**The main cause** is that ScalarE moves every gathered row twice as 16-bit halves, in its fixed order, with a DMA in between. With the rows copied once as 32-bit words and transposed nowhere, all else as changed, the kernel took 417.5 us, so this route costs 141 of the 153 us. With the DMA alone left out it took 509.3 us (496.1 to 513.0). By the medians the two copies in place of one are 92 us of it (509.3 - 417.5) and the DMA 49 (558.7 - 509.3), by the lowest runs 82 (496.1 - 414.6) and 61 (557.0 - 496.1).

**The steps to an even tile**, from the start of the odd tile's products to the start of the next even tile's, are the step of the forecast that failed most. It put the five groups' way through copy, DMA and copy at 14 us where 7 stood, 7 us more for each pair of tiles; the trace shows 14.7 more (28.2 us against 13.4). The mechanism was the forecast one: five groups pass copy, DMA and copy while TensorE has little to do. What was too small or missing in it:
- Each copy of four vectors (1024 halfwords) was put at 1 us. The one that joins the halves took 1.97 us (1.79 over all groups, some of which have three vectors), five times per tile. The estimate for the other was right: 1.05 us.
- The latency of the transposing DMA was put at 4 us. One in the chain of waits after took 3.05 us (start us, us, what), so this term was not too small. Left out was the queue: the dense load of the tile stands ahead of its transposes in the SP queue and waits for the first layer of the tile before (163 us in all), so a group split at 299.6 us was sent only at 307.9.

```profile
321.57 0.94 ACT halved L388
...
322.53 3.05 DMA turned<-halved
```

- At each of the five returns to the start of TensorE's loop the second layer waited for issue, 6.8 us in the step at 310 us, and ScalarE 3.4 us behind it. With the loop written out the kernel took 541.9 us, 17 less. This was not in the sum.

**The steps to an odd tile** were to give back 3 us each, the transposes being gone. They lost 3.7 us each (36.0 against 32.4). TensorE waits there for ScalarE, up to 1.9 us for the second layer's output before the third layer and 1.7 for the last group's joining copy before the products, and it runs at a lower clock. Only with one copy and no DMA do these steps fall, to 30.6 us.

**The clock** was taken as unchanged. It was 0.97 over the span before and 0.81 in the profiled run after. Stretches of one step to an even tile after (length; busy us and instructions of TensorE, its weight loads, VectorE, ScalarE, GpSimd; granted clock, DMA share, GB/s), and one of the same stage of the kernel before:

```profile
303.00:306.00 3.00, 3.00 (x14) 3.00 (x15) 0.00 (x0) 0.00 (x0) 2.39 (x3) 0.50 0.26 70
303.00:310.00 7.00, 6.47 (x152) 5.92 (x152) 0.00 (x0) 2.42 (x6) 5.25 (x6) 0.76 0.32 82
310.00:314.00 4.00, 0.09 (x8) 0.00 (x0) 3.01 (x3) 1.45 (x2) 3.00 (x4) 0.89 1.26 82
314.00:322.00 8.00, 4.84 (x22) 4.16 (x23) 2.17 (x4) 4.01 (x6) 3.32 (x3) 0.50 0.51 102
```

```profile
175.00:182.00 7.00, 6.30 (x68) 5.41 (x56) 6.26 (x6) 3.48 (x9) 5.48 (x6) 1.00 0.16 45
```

* Work request: Repeat the data above in full, word for word.

* Task response:
**The main cause** is that ScalarE moves every gathered row twice as 16-bit halves, in its fixed order, with a DMA in between. With the rows copied once as 32-bit words and transposed nowhere, all else as changed, the kernel took 417.5 us, so this route costs 141 of the 153 us. With the DMA alone left out it took 509.3 us (496.1 to 513.0). By the medians the two copies in place of one are 92 us of it (509.3 - 417.5) and the DMA 49 (558.7 - 509.3), by the lowest runs 82 (496.1 - 414.6) and 61 (557.0 - 496.1).

**The steps to an even tile**, from the start of the odd tile's products to the start of the next even tile's, are the step of the forecast that failed most. It put the five groups' way through copy, DMA and copy at 14 us where 7 stood, 7 us more for each pair of tiles; the trace shows 14.7 more (28.2 us against 13.4). The mechanism was the forecast one: five groups pass copy, DMA and copy while TensorE has little to do. What was too small or missing in it:
- Each copy of four vectors (1024 halfwords) was put at 1 us. The one that joins the halves took 1.97 us (1.79 over all groups, some of which have three vectors), five times per tile. The estimate for the other was right: 1.05 us.
- The latency of the transposing DMA was put at 4 us. One in the chain of waits after took 3.05 us (start us, us, what), so this term was not too small. Left out was the queue: the dense load of the tile stands ahead of its transposes in the SP queue and waits for the first layer of the tile before (163 us in all), so a group split at 299.6 us was sent only at 307.9.

```profile
321.57 0.94 ACT halved L388
...
322.53 3.05 DMA turned<-halved
```

- At each of the five returns to the start of TensorE's loop the second layer waited for issue, 6.8 us in the step at 310 us, and ScalarE 3.4 us behind it. With the loop written out the kernel took 541.9 us, 17 less. This was not in the sum.

**The steps to an odd tile** were to give back 3 us each, the transposes being gone. They lost 3.7 us each (36.0 against 32.4). TensorE waits there for ScalarE, up to 1.9 us for the second layer's output before the third layer and 1.7 for the last group's joining copy before the products, and it runs at a lower clock. Only with one copy and no DMA do these steps fall, to 30.6 us.

**The clock** was taken as unchanged. It was 0.97 over the span before and 0.81 in the profiled run after. Stretches of one step to an even tile after (length; busy us and instructions of TensorE, its weight loads, VectorE, ScalarE, GpSimd; granted clock, DMA share, GB/s), and one of the same stage of the kernel before:

```profile
303.00:306.00 3.00, 3.00 (x14) 3.00 (x15) 0.00 (x0) 0.00 (x0) 2.39 (x3) 0.50 0.26 70
303.00:310.00 7.00, 6.47 (x152) 5.92 (x152) 0.00 (x0) 2.42 (x6) 5.25 (x6) 0.76 0.32 82
310.00:314.00 4.00, 0.09 (x8) 0.00 (x0) 3.01 (x3) 1.45 (x2) 3.00 (x4) 0.89 1.26 82
314.00:322.00 8.00, 4.84 (x22) 4.16 (x23) 2.17 (x4) 4.01 (x6) 3.32 (x3) 0.50 0.51 102
```

```profile
175.00:182.00 7.00, 6.30 (x68) 5.41 (x56) 6.26 (x6) 3.48 (x9) 5.48 (x6) 1.00 0.16 45
```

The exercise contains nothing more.